HDACis, like vorinostat or panobinostat, are recently developed drugs targeting the epigenetic regulation of cancer. Their anti-tumour effect involves triggering of differentiation, cycle-cell arrest and apoptosis of tumour cells [86]. Vorinostat, valproic acid, sodium butyrate and trichostatin A upregulate the expression of NKG2D ligands (MICA and MICB) and DNAM-1 on leukemic cells, thus improving NK-mediated killing via NKG2D [8789]. Furthermore, HDACis could suppress NK cytotoxicity via impaired granule exocytosis and downregulation of NKp30 and NKp46, which could be a consequence of NFκB inhibition [90]. Sodium butyrate can also stimulate the expression of Sp1 and the binding of both Sp1 and heat shock transcription factor 1 (HSF1) to the MICA/B promoter, finally leading to an increased production of these NKG2D ligands [88].

Conclusion

The discovery of HLA class I-specific NK receptors, together with studies on NK cell function and regulation, molecular properties and genetics, provides an interesting possibility for innovative immunotherapy approach of haematological malignancies.

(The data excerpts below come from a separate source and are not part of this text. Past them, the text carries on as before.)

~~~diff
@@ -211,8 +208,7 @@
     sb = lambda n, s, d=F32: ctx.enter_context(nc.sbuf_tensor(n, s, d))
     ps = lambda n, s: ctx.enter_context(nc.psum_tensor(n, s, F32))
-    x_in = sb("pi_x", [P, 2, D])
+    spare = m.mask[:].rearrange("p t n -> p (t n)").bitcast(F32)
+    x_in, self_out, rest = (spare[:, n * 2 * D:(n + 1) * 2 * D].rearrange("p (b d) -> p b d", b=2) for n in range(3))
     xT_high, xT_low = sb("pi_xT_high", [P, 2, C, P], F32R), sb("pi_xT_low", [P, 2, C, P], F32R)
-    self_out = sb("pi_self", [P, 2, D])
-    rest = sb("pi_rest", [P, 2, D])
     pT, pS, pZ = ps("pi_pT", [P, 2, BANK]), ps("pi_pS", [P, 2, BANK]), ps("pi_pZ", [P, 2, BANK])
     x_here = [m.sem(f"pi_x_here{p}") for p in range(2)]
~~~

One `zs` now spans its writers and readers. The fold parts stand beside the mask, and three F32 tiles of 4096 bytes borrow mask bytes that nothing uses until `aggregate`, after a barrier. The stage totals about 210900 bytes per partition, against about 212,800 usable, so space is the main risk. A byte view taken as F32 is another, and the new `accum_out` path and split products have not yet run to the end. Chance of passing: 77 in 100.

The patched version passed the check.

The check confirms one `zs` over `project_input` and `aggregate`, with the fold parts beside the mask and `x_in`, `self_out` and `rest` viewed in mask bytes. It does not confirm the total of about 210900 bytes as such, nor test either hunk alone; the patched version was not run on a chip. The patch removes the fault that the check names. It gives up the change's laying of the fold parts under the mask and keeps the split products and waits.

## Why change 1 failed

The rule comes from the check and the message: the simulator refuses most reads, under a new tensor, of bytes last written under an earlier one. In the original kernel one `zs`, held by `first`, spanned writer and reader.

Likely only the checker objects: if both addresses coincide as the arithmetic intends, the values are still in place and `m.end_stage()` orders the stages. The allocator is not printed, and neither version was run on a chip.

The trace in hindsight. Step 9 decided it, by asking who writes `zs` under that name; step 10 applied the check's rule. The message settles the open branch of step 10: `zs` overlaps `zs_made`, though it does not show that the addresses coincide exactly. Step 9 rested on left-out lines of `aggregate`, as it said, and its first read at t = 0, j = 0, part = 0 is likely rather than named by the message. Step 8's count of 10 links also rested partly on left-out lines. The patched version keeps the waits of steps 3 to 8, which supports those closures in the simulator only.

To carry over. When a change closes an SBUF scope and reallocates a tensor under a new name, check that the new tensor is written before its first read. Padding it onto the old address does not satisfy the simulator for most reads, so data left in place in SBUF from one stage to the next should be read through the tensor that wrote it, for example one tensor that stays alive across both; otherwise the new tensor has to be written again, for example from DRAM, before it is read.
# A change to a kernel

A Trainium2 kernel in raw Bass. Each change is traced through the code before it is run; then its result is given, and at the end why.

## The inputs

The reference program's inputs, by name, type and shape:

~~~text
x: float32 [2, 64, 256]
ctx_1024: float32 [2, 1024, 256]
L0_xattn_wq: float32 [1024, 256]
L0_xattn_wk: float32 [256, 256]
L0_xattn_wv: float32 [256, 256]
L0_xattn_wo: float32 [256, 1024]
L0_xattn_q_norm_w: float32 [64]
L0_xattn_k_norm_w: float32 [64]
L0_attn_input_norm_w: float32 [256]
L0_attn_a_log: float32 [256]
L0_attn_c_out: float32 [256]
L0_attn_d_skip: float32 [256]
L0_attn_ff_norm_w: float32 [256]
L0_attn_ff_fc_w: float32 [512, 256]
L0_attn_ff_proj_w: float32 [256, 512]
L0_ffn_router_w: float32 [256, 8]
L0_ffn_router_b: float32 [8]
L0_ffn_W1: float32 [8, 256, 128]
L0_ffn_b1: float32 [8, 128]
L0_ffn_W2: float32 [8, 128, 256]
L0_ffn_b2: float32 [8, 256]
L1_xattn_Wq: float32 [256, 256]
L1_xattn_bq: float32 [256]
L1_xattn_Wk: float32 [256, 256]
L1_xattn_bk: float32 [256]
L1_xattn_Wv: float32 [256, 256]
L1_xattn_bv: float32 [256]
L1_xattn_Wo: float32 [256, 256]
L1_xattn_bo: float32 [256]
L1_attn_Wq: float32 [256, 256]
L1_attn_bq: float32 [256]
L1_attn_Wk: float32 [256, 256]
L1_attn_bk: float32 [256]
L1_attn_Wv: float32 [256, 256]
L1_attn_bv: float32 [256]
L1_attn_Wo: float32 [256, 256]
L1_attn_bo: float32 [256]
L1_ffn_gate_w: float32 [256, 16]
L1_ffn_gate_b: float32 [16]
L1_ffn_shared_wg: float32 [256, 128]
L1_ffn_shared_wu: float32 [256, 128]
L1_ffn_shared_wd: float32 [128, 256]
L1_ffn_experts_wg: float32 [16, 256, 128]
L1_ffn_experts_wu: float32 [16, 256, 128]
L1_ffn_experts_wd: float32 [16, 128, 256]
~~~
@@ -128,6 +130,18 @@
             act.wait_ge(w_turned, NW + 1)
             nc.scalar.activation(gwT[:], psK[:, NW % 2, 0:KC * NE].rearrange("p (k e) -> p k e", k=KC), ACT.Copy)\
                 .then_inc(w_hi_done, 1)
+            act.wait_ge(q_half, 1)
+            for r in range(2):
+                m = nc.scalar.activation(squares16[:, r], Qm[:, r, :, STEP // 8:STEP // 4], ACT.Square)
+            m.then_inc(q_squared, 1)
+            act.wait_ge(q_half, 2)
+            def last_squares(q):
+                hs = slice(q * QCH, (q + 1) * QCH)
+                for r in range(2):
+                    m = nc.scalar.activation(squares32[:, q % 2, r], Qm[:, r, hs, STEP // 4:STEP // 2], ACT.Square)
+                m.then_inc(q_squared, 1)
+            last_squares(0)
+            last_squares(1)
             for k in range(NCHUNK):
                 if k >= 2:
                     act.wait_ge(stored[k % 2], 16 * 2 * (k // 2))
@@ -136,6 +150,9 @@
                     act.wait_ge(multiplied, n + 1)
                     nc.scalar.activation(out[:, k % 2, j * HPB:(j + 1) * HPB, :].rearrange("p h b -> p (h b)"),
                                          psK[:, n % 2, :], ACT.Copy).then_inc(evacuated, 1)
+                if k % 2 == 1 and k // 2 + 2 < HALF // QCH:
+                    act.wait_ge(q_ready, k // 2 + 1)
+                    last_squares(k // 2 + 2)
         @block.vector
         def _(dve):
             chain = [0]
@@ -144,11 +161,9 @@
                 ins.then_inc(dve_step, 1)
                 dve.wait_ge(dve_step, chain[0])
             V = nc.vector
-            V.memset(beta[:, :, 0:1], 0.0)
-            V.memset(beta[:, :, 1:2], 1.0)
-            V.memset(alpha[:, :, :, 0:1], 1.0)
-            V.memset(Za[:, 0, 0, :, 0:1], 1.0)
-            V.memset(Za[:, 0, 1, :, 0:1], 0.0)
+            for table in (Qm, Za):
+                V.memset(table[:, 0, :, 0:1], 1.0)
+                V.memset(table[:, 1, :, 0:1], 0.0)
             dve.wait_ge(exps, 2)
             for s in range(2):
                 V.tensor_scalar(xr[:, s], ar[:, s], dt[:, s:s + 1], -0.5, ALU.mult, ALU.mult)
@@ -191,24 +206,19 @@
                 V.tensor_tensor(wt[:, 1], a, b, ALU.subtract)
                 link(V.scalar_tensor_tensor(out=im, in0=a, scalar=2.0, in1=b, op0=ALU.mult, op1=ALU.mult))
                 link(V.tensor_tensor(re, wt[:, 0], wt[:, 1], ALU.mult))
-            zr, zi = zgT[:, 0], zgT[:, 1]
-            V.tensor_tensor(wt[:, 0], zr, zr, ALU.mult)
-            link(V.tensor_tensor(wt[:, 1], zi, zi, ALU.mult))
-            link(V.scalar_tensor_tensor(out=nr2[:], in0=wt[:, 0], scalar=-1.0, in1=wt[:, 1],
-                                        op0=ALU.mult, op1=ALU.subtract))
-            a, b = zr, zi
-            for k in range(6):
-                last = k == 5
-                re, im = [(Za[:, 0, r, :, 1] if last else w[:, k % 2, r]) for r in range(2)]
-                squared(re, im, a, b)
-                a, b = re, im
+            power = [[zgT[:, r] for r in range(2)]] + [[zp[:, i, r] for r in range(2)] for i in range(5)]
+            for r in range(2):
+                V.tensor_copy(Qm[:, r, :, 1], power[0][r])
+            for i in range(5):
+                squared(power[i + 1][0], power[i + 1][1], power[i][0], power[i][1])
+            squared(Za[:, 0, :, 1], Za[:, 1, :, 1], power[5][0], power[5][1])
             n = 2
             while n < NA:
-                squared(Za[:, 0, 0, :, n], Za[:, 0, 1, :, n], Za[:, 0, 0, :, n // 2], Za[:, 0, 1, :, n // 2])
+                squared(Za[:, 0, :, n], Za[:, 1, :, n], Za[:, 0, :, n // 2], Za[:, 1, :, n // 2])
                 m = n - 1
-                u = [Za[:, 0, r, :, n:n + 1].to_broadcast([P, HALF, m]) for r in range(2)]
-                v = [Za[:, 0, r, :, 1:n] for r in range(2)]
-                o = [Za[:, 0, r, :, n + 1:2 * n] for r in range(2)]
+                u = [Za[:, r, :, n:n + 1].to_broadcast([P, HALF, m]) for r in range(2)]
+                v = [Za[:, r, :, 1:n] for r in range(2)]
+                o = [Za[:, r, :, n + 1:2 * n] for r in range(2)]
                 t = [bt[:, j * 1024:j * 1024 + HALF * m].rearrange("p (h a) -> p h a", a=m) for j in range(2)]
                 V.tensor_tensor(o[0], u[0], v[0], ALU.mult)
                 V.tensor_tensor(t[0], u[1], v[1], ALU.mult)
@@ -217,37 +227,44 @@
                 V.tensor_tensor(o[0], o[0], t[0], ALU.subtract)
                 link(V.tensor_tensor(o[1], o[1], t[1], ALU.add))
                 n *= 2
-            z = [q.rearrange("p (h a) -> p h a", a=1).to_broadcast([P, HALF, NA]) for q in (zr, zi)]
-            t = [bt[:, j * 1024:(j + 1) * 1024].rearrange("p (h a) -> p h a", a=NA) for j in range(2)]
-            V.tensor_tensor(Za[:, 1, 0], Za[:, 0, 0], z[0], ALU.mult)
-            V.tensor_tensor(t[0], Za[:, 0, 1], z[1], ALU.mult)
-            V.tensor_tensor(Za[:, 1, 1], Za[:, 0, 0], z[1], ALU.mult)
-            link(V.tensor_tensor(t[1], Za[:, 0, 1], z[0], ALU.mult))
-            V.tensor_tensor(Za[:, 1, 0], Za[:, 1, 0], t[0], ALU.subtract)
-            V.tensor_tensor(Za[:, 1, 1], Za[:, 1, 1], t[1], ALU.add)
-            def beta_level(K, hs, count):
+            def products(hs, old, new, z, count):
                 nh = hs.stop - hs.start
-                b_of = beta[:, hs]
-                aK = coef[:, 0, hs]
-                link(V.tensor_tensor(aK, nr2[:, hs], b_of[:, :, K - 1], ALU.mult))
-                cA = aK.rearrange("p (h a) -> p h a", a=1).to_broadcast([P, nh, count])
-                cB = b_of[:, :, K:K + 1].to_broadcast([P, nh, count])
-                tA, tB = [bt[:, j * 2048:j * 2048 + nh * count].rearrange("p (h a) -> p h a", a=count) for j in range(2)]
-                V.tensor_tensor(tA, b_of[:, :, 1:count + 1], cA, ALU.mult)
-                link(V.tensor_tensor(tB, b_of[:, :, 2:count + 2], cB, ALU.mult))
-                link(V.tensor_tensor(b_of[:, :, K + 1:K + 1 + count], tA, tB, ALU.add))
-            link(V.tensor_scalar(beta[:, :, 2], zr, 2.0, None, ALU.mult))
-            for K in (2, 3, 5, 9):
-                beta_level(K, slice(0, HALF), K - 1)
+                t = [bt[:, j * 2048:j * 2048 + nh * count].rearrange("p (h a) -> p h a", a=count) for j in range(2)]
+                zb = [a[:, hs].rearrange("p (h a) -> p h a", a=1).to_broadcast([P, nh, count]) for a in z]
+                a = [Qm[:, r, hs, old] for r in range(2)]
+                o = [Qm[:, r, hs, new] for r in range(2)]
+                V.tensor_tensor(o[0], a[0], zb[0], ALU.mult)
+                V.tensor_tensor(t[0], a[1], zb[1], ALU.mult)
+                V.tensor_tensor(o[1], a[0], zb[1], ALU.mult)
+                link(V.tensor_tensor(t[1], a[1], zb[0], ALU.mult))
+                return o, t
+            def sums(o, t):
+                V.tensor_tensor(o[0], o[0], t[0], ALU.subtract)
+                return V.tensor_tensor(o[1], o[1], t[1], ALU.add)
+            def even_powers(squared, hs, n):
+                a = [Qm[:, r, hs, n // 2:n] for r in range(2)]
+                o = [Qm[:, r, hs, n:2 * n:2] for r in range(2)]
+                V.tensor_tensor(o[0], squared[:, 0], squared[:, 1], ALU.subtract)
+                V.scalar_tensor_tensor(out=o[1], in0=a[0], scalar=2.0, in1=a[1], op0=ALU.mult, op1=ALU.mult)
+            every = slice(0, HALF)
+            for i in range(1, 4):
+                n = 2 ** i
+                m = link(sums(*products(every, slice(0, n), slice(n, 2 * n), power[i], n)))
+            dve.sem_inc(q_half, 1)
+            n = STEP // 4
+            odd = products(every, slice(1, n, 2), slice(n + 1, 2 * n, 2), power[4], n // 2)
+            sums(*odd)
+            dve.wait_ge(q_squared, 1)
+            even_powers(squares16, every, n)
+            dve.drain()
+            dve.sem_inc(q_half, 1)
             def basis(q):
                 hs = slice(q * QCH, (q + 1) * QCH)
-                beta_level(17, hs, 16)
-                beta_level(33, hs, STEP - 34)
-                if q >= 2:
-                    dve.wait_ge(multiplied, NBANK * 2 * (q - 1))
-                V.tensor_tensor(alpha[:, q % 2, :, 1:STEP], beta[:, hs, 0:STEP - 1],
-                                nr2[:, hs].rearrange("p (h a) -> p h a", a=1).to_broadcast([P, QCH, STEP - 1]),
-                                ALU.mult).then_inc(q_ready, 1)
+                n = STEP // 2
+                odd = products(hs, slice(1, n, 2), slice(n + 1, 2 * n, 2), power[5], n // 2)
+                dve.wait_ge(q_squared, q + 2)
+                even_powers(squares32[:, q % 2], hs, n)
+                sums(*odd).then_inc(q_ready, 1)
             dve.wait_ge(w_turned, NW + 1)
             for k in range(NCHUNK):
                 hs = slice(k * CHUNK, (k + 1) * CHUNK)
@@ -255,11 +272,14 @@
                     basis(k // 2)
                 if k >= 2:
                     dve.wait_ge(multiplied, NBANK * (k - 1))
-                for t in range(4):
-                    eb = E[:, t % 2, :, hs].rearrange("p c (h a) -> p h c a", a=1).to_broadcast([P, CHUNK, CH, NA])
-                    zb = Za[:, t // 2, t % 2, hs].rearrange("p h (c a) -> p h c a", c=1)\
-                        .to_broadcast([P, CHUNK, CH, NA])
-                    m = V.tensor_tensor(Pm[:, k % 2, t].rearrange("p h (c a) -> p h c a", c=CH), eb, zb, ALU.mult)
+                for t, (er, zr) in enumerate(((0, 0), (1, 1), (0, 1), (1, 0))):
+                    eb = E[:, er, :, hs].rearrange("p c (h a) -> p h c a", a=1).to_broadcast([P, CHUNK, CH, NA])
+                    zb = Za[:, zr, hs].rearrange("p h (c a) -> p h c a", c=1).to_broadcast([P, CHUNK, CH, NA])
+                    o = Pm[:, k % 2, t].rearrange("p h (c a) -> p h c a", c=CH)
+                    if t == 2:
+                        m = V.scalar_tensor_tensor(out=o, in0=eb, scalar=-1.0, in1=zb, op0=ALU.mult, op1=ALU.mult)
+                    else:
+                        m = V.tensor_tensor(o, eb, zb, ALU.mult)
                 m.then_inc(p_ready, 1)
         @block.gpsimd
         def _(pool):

Several mechanisms are involved in the alterations of NK cell functions described in haematological malignancies: decreased expression of activating receptors, increased expression of inhibitory receptors, defective expression of ligands on target cells or defective cytotoxic armamentarium. These abnormalities provide some clues for immunotherapy protocols using monoclonal antibodies, novel drugs or cytokines. Recently, many novel drugs used against haematological malignancies have shown immunomodulatory properties on NK cells, instead of the potent and wide (B, T and NK lymphocytes) immunosuppressive effects of classical and high-dose chemotherapy. These drugs offer an opportunity to simultaneously attack tumour cells directly and putatively enhance the immune response. This might provide a less toxic and long-lasting (via immune modulation) anti-tumour effect hopefully protecting from relapse in haematological malignancies.